- [Given information]

──────────────────────────────

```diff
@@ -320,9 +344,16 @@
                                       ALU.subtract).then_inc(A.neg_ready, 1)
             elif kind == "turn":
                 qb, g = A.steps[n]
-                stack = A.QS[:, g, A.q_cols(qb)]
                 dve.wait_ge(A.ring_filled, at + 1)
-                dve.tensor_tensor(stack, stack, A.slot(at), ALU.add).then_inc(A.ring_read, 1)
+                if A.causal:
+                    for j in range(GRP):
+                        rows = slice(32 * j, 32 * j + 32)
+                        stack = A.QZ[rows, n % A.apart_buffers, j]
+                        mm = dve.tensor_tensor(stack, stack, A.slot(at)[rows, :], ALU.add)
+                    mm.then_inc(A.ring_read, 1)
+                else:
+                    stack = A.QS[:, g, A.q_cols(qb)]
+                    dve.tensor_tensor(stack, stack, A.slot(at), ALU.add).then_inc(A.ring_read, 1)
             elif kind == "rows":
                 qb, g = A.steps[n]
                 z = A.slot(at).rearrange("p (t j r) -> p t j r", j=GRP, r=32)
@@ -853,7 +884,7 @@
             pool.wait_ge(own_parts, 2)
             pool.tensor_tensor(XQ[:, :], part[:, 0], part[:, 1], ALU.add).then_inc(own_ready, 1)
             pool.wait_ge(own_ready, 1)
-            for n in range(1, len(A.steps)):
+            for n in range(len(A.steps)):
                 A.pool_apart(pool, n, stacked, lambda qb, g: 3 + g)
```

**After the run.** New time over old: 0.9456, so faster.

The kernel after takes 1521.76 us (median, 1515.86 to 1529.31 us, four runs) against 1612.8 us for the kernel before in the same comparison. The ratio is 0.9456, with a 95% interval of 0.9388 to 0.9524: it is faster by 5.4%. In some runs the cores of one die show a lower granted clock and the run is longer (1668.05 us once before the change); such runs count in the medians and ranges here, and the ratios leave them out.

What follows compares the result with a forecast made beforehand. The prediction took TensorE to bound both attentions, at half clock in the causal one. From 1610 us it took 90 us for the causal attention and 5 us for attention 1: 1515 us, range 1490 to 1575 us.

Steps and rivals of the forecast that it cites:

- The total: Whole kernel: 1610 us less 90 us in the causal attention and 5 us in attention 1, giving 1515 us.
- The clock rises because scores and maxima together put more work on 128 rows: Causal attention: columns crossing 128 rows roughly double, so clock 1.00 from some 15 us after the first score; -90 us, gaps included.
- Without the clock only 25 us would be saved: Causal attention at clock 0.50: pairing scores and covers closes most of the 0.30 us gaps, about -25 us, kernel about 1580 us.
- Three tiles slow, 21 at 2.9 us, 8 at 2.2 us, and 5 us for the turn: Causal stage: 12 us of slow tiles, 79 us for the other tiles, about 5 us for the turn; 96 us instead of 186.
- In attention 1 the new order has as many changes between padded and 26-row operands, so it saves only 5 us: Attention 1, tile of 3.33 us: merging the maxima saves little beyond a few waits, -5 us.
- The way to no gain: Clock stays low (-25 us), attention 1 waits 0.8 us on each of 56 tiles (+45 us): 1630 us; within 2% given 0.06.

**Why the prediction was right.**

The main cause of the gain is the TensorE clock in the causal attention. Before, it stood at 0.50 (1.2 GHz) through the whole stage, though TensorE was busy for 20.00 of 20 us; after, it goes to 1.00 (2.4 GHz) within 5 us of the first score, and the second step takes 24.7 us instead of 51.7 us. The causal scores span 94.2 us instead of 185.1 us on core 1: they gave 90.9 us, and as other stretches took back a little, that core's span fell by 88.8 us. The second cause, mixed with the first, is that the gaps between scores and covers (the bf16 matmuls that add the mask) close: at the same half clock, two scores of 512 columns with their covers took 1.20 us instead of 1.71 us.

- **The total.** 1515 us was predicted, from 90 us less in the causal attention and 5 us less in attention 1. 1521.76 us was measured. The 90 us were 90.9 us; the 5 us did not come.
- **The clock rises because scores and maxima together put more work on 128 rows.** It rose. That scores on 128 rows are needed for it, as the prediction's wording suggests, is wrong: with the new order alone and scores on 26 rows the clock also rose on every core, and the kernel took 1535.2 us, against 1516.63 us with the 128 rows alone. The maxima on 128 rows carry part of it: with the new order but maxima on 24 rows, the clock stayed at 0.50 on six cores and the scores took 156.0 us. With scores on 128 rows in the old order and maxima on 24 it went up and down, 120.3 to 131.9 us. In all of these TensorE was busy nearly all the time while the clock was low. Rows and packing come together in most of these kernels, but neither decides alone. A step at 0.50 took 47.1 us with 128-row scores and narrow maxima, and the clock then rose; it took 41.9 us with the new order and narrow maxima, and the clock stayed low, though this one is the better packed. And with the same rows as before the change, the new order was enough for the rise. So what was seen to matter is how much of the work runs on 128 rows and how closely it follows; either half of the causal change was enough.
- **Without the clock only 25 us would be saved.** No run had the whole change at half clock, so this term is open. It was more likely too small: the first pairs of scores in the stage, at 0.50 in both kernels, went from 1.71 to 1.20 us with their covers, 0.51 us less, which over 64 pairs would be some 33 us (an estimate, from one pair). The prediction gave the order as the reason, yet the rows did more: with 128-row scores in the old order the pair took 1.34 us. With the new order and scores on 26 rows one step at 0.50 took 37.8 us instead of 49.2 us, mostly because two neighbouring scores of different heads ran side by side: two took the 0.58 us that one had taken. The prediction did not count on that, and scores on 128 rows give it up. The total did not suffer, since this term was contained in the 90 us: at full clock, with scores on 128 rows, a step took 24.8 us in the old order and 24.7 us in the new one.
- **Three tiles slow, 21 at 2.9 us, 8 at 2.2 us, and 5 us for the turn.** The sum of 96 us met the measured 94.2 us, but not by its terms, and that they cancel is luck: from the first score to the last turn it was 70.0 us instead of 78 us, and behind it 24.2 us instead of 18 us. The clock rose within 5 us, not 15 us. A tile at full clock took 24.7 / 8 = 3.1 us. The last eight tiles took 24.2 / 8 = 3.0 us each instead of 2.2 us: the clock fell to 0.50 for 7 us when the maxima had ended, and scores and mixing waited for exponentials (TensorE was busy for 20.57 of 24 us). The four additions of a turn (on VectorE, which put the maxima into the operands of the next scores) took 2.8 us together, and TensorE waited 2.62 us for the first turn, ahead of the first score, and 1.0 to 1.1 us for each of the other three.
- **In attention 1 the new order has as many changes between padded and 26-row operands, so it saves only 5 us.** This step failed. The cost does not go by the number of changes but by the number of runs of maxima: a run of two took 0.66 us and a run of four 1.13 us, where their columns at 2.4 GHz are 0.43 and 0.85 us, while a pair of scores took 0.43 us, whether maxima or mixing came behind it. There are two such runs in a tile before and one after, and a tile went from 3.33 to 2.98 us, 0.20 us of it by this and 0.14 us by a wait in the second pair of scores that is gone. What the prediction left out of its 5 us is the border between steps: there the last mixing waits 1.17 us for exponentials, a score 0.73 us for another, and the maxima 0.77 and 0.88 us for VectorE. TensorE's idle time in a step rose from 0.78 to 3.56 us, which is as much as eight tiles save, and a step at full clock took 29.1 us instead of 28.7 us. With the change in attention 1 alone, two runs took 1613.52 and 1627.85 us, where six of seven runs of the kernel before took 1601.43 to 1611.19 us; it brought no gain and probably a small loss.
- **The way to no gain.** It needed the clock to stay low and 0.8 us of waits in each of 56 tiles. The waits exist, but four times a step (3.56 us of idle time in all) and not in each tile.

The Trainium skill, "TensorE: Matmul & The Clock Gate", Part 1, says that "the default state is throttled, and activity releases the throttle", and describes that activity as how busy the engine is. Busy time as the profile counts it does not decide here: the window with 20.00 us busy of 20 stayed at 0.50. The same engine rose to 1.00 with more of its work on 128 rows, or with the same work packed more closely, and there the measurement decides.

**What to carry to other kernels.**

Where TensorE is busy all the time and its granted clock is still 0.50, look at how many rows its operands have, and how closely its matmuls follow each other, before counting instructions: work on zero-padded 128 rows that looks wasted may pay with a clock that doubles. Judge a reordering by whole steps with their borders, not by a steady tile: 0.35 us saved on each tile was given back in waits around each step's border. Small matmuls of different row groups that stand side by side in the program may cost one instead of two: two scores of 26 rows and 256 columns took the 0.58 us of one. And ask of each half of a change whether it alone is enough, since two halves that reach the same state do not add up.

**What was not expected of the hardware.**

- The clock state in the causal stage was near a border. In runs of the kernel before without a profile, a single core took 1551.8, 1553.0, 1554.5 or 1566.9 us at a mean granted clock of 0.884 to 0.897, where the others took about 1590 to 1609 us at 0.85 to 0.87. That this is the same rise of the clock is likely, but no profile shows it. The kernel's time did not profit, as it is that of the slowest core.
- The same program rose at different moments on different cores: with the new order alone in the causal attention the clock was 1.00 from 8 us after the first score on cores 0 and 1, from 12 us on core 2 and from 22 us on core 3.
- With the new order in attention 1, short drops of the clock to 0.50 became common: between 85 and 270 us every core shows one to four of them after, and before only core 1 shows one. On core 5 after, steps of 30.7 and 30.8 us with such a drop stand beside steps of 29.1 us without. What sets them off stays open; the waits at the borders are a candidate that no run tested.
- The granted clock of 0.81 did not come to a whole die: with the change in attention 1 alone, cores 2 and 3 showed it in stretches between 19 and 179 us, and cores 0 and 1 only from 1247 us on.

──────────────────────────────

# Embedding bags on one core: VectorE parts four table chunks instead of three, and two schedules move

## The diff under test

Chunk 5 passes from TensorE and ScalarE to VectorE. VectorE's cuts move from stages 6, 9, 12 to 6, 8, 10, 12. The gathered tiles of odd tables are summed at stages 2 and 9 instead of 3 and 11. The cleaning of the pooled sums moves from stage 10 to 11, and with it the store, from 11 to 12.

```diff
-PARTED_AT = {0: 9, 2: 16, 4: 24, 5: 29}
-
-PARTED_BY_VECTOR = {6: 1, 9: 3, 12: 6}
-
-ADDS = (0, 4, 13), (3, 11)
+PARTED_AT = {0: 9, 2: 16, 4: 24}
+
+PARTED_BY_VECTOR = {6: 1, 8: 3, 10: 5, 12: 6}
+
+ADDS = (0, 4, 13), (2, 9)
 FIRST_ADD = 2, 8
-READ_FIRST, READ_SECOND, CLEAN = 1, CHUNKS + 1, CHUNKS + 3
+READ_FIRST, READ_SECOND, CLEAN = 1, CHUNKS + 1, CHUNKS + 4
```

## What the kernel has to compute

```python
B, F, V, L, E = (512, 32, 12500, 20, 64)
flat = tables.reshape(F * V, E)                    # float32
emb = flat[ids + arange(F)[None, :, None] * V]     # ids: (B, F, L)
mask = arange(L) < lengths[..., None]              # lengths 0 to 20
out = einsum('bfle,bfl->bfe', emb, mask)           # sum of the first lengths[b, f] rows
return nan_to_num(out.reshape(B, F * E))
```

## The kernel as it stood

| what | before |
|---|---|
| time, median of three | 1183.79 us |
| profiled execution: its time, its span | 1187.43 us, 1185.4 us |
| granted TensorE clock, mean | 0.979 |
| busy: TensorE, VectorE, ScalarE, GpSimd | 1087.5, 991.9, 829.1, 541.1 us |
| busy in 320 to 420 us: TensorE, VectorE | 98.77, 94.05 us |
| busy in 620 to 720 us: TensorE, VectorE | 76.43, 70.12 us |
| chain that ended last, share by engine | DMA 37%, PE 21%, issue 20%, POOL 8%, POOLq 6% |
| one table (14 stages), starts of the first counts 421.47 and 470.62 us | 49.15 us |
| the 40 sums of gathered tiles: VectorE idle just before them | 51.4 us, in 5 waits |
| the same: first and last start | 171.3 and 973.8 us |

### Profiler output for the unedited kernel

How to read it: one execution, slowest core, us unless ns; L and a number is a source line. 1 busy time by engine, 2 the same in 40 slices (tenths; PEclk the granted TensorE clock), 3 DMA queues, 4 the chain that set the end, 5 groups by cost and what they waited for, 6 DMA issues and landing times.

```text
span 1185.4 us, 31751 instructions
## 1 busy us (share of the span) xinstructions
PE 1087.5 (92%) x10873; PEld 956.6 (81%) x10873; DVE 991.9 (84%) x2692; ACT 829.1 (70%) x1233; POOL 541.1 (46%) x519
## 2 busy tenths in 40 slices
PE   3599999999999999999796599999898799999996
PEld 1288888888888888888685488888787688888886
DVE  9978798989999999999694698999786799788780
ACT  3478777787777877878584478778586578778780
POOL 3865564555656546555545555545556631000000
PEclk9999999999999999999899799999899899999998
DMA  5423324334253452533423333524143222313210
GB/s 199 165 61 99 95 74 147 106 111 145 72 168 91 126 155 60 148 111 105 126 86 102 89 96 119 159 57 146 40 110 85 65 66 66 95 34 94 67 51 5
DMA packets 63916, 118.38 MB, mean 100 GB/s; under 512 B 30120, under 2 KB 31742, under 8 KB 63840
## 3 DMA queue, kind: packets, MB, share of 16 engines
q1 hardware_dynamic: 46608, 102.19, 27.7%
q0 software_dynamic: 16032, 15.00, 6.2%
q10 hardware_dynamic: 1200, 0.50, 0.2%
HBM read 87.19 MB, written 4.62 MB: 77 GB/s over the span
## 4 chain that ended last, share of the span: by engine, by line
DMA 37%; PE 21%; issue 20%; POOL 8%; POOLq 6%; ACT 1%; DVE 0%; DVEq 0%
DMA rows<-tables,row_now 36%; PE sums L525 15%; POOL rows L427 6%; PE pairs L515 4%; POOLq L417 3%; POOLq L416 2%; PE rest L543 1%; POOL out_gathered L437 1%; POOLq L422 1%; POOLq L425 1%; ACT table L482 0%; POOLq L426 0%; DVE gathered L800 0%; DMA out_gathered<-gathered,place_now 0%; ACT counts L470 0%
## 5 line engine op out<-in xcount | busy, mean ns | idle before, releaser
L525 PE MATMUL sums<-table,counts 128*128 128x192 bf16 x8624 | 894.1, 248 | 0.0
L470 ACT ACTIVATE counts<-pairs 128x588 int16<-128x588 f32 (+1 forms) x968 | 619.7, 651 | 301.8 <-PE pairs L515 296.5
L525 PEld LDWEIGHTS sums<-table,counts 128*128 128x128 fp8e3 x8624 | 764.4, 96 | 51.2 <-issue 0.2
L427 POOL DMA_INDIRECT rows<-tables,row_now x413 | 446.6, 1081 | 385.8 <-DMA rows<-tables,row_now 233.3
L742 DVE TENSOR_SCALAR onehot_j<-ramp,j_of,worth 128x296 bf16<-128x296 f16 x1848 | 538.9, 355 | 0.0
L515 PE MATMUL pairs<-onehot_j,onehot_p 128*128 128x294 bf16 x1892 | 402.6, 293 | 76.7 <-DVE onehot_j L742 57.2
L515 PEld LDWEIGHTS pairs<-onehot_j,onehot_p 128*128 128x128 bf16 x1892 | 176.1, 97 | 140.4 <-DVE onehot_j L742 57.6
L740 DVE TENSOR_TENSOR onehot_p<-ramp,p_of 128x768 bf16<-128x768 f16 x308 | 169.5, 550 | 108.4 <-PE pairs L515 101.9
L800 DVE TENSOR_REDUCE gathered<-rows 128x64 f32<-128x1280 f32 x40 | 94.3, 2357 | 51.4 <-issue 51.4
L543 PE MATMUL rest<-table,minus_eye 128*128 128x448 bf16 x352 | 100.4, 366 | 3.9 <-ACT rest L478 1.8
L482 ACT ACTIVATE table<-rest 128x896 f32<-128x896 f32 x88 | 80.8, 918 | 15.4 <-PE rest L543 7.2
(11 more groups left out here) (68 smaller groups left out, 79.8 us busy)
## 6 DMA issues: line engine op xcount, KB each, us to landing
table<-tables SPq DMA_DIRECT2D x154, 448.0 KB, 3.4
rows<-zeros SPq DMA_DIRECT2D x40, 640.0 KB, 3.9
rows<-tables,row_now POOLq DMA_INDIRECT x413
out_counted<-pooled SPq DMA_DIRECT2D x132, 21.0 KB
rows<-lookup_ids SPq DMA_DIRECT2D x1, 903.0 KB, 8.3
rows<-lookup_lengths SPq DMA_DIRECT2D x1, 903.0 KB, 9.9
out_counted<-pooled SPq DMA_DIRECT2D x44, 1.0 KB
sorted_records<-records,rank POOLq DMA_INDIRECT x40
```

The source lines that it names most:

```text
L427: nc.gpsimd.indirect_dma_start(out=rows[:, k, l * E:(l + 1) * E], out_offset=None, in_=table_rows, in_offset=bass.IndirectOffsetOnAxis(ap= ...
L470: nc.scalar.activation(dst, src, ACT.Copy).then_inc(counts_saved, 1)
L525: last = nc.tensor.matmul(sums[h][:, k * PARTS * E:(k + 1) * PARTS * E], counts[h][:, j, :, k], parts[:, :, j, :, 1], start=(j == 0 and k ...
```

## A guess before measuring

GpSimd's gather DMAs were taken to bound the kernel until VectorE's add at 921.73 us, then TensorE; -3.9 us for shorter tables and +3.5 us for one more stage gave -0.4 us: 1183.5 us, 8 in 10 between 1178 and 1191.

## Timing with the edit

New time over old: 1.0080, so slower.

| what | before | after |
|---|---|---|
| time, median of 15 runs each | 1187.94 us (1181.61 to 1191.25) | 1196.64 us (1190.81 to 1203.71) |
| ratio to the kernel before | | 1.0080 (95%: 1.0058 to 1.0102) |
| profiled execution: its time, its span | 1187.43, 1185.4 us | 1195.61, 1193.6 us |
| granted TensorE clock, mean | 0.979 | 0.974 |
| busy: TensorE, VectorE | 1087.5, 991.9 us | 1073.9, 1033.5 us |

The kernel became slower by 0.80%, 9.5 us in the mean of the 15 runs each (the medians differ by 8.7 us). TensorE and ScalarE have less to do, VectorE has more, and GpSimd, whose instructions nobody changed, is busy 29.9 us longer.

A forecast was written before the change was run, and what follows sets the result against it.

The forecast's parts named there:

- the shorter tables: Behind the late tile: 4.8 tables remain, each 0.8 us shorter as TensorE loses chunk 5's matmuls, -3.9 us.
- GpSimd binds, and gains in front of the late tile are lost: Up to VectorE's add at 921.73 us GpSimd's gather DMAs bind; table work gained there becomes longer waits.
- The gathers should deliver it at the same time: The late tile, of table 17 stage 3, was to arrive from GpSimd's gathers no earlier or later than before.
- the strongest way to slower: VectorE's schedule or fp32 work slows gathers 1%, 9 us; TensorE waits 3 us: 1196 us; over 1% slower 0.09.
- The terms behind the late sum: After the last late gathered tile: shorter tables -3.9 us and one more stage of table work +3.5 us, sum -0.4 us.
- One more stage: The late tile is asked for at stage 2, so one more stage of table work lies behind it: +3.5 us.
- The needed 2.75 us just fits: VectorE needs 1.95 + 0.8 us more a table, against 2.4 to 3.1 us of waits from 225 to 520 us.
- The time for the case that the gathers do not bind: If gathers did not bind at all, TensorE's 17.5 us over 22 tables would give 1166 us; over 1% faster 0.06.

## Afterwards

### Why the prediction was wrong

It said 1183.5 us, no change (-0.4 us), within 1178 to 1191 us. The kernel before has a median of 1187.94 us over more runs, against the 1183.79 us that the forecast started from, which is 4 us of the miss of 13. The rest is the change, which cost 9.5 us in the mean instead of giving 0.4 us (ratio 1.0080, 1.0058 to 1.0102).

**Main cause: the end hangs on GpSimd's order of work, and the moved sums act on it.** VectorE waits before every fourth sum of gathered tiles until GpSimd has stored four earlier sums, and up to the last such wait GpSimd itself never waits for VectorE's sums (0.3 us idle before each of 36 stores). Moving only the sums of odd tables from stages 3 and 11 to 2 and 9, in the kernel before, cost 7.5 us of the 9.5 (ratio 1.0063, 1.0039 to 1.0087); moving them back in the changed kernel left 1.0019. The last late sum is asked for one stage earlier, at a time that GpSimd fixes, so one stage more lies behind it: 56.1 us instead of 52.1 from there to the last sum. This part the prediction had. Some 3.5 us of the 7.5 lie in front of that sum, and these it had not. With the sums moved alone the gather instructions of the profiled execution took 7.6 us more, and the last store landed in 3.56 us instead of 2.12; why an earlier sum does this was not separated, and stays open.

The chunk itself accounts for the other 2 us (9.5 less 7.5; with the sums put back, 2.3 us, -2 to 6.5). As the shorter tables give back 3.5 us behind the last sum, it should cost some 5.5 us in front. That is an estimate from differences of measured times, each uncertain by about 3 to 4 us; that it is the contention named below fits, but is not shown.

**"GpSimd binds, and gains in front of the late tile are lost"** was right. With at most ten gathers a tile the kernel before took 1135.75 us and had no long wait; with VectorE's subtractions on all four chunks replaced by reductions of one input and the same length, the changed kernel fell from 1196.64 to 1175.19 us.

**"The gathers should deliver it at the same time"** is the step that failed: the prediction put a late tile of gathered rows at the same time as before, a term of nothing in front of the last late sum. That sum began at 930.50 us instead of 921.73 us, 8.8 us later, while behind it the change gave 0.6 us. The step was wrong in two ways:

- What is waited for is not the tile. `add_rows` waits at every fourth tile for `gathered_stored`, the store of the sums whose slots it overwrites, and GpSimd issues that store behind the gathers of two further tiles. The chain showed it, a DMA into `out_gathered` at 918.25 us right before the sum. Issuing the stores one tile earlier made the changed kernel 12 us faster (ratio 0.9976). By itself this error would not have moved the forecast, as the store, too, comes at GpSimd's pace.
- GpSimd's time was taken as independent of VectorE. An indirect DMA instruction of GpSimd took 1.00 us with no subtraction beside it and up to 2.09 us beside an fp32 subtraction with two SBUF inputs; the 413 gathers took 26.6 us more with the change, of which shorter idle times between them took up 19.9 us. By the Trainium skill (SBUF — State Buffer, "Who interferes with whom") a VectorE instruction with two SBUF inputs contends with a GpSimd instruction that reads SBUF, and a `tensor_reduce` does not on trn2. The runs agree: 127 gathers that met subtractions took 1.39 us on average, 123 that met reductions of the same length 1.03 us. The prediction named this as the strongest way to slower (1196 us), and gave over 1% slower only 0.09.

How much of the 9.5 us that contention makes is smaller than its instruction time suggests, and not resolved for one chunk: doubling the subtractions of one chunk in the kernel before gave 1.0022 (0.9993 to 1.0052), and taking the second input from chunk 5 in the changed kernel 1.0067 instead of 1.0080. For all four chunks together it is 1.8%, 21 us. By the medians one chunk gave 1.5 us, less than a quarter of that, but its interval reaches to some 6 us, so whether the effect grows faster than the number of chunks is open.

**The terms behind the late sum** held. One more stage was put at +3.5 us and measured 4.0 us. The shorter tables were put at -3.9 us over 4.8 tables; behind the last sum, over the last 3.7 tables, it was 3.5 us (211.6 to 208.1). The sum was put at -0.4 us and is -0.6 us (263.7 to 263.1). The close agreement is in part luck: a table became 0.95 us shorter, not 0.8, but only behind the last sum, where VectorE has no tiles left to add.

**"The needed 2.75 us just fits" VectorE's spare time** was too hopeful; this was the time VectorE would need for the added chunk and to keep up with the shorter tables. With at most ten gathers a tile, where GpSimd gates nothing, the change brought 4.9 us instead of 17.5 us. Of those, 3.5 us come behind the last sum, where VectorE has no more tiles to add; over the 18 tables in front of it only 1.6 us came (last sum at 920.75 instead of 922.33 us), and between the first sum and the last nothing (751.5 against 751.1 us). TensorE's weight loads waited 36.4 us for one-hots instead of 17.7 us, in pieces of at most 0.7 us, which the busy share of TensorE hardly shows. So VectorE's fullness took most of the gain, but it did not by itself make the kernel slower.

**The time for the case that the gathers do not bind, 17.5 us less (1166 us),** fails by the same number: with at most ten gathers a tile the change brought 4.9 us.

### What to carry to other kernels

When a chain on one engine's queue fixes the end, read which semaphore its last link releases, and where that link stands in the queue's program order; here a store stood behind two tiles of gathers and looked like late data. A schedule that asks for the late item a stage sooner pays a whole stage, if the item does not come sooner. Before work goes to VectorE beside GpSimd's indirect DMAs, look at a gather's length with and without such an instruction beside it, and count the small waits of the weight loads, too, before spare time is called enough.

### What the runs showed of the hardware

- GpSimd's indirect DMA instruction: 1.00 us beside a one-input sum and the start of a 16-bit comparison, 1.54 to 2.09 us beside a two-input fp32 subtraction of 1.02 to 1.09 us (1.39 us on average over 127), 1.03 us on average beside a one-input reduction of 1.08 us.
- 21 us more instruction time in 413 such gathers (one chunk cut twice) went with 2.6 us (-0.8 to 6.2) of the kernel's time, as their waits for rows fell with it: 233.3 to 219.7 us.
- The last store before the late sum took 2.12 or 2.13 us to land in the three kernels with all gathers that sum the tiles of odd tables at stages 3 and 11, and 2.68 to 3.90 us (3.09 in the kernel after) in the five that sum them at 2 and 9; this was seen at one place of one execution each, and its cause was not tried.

──────────────────────────────

- [What the exercise asks] The response should be the listing above, limited to the lines between the one holding "What follows compares" and the one holding "- In attention", inclusive, reproduced exactly.

- [Exercise response]
What follows compares the result with a forecast made beforehand. The prediction took TensorE to bound both attentions, at half clock in the causal one. From 1610 us it took 90 us for the causal attention and 5 us for attention 1: 1515 us, range 1490 to 1575 us.

Steps and rivals of the forecast that it cites:

- The total: Whole kernel: 1610 us less 90 us in the causal attention and 5 us in attention 1, giving 1515 us.
- The clock rises because scores and maxima together put more work on 128 rows: Causal attention: columns crossing 128 rows roughly double, so clock 1.00 from some 15 us after the first score; -90 us, gaps included.
- Without the clock only 25 us would be saved: Causal attention at clock 0.50: pairing scores and covers closes most of the 0.30 us gaps, about -25 us, kernel about 1580 us.
- Three tiles slow, 21 at 2.9 us, 8 at 2.2 us, and 5 us for the turn: Causal stage: 12 us of slow tiles, 79 us for the other tiles, about 5 us for the turn; 96 us instead of 186.
- In attention 1 the new order has as many changes between padded and 26-row operands, so it saves only 5 us: Attention 1, tile of 3.33 us: merging the maxima saves little beyond a few waits, -5 us.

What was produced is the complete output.